» **Requirement**
Only some lines are wanted. Transcribe, exactly, the lines below from the line with "F32 = mybir.dt.float32" up to and including the line with "return ctx.enter_context(nc.semaphore(name))".

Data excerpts

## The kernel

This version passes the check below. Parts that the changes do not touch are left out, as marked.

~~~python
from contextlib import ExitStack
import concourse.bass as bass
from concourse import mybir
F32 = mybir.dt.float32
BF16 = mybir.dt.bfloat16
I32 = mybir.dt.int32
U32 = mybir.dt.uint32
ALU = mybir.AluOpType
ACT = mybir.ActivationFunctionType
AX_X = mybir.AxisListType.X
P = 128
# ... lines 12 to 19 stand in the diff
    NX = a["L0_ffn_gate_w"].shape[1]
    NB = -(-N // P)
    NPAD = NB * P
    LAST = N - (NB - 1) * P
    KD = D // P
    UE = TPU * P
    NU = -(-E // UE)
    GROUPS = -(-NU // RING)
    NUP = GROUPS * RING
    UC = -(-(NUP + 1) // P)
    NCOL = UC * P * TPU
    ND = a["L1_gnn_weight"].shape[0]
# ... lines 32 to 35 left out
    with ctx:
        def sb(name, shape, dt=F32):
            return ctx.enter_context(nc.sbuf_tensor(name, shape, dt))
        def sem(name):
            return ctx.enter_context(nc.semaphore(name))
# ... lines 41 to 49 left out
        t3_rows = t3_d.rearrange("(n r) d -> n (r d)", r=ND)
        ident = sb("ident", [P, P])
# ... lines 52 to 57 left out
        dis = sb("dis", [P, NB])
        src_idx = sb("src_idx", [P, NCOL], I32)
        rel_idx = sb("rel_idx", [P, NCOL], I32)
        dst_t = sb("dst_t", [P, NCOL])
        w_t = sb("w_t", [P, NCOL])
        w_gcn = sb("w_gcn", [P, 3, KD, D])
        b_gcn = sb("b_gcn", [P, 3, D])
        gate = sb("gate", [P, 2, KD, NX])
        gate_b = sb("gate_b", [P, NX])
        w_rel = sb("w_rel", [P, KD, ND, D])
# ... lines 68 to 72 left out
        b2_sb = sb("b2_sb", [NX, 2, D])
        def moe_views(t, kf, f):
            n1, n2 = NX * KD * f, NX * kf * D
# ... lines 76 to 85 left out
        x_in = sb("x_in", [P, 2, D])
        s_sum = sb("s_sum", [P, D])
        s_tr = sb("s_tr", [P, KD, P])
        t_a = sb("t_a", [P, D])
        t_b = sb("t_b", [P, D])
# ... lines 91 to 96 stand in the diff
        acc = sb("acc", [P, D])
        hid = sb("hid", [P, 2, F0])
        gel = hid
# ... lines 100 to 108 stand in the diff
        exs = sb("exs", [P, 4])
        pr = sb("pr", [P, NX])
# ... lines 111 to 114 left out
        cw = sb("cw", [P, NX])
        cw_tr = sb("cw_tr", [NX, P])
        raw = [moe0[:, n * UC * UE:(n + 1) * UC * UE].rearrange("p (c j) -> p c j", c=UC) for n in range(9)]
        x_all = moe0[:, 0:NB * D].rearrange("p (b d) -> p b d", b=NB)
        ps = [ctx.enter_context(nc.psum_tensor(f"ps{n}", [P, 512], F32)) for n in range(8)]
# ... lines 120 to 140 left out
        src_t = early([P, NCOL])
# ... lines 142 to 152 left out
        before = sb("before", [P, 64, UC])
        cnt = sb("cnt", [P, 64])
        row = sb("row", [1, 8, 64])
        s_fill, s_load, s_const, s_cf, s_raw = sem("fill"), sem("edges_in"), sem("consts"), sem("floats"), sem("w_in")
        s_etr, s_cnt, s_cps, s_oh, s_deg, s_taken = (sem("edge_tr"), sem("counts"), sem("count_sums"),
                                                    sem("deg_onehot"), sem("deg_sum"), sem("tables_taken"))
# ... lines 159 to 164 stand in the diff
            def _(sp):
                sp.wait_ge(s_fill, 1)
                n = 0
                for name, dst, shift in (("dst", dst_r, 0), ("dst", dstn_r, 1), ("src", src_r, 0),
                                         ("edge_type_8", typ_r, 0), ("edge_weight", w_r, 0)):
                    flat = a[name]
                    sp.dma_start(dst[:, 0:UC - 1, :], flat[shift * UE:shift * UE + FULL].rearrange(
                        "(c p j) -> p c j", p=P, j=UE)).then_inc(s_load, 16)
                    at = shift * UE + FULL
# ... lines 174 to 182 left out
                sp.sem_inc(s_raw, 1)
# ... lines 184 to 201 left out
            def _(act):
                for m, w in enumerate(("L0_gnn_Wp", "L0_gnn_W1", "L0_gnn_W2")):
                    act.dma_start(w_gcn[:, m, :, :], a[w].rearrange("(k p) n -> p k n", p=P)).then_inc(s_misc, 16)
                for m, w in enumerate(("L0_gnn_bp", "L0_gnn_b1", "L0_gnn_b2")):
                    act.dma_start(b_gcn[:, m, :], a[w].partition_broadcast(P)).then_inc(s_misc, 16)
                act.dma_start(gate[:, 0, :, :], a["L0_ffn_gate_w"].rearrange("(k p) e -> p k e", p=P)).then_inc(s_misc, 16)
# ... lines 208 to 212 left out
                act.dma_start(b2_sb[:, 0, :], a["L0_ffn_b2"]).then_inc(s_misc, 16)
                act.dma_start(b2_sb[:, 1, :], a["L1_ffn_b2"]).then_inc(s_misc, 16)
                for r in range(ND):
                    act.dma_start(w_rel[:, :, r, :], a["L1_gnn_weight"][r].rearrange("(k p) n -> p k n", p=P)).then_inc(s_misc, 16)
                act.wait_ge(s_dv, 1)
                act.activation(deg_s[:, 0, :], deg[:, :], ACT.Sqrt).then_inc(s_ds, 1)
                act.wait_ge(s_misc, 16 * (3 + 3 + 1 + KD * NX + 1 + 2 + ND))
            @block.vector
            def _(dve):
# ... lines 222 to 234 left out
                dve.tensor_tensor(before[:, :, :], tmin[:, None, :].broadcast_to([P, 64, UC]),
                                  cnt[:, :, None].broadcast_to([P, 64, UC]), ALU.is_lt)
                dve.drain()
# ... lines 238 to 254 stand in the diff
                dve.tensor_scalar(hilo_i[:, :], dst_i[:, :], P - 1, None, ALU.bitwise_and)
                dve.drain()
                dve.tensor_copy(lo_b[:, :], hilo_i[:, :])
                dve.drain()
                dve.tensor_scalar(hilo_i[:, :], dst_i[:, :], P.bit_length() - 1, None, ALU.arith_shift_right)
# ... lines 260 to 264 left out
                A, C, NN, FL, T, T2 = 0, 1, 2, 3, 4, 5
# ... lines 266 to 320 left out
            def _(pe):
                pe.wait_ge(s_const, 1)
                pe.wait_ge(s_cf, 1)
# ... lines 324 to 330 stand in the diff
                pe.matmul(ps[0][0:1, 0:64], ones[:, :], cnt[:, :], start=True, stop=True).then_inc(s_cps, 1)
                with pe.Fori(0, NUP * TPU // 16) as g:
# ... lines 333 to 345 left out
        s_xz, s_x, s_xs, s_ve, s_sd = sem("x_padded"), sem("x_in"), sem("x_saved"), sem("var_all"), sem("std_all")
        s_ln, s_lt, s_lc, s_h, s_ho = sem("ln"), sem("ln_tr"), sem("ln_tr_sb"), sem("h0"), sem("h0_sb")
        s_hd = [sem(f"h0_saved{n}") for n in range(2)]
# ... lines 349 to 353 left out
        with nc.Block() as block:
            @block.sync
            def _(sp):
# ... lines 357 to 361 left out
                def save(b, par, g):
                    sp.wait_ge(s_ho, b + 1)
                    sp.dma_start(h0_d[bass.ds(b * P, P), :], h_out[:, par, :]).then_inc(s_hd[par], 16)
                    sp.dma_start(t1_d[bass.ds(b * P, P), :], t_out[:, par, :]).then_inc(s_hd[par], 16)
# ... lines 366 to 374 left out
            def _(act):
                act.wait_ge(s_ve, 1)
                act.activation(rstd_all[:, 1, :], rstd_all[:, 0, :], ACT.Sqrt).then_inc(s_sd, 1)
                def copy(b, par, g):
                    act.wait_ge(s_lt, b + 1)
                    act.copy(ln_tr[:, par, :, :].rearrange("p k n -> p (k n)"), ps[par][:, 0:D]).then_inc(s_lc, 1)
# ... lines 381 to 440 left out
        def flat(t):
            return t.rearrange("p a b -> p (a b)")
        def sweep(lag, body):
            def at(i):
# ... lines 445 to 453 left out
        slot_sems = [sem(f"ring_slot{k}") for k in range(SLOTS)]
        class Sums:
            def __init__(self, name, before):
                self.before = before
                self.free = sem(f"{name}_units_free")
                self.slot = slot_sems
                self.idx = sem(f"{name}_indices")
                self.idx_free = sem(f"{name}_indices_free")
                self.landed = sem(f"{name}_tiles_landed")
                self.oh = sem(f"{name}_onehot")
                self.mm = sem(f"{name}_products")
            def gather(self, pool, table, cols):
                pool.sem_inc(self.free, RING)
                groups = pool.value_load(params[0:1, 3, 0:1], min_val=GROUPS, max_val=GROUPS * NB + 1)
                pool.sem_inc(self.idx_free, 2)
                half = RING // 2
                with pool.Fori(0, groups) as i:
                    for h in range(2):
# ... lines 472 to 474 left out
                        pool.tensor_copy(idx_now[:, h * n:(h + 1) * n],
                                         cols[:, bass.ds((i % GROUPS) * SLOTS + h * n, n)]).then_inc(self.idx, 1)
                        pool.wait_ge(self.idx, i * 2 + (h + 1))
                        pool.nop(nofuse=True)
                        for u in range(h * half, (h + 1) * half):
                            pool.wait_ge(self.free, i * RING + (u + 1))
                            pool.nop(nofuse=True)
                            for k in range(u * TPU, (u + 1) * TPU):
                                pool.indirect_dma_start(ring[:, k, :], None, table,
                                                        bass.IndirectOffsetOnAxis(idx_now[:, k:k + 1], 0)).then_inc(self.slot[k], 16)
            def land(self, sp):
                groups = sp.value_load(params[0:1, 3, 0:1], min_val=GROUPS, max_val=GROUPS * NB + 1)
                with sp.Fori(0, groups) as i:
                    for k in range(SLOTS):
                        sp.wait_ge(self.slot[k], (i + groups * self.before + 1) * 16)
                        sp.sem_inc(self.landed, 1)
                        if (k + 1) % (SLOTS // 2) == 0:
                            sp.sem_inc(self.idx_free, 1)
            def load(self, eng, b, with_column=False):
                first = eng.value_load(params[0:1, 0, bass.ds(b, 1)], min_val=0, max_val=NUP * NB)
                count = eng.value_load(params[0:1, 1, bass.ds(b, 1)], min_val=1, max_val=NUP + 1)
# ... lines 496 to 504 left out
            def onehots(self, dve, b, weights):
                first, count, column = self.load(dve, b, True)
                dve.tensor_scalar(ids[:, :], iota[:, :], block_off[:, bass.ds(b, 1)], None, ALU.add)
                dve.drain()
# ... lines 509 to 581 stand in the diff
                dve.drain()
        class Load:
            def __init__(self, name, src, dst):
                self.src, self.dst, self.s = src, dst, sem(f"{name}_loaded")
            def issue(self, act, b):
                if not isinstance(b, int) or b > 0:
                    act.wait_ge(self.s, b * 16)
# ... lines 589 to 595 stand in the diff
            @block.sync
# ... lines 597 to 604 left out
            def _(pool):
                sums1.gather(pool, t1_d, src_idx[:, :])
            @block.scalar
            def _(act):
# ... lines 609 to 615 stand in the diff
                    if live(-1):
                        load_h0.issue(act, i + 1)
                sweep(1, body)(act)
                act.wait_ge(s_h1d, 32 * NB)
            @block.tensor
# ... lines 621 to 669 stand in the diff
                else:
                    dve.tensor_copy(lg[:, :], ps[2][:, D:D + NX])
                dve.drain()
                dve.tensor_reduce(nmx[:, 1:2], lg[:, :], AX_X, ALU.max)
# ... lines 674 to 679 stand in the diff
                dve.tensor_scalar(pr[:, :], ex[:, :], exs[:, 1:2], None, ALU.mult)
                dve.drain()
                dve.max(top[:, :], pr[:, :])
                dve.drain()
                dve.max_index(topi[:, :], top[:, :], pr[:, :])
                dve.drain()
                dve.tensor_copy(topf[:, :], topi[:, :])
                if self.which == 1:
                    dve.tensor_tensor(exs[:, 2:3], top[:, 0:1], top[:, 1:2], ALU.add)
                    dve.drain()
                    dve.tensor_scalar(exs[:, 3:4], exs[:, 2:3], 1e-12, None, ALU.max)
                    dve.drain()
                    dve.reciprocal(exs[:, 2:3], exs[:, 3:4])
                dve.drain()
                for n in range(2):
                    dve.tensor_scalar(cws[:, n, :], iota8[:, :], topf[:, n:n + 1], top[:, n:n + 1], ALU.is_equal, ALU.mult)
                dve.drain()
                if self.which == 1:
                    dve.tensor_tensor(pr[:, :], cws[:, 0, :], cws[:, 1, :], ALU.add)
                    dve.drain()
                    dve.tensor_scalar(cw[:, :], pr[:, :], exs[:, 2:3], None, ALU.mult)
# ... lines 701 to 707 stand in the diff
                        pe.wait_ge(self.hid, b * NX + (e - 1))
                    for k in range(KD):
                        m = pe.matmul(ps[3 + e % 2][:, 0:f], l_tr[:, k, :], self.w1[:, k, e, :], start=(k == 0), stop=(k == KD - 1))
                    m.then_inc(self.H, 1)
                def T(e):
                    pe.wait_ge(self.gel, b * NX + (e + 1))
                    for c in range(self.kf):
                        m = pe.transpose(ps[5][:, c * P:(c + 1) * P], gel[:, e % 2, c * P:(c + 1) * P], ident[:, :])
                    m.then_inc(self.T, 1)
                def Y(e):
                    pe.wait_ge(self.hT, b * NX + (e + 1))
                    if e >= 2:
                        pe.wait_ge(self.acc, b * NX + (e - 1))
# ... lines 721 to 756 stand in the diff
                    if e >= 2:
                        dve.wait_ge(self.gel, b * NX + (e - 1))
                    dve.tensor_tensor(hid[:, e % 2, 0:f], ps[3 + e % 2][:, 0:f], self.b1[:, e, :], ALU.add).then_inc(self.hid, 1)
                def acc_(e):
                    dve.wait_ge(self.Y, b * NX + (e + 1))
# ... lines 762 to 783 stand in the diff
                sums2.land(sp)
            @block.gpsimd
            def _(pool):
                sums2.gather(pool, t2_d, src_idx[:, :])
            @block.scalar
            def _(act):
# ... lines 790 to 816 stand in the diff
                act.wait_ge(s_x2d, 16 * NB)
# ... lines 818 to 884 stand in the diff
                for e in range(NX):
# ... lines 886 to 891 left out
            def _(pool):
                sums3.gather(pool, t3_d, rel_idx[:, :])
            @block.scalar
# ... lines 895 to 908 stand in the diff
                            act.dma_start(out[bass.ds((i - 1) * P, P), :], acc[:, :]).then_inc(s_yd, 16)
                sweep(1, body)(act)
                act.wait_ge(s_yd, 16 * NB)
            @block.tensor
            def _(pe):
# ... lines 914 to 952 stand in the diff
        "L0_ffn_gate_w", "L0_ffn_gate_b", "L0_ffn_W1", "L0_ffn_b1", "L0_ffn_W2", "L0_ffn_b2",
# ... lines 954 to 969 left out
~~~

» **Task solution**
F32 = mybir.dt.float32
BF16 = mybir.dt.bfloat16
I32 = mybir.dt.int32
U32 = mybir.dt.uint32
ALU = mybir.AluOpType
ACT = mybir.ActivationFunctionType
AX_X = mybir.AxisListType.X
P = 128
# ... lines 12 to 19 stand in the diff
    NX = a["L0_ffn_gate_w"].shape[1]
    NB = -(-N // P)
    NPAD = NB * P
    LAST = N - (NB - 1) * P
    KD = D // P
    UE = TPU * P
    NU = -(-E // UE)
    GROUPS = -(-NU // RING)
    NUP = GROUPS * RING
    UC = -(-(NUP + 1) // P)
    NCOL = UC * P * TPU
    ND = a["L1_gnn_weight"].shape[0]
# ... lines 32 to 35 left out
    with ctx:
        def sb(name, shape, dt=F32):
            return ctx.enter_context(nc.sbuf_tensor(name, shape, dt))
        def sem(name):
            return ctx.enter_context(nc.semaphore(name))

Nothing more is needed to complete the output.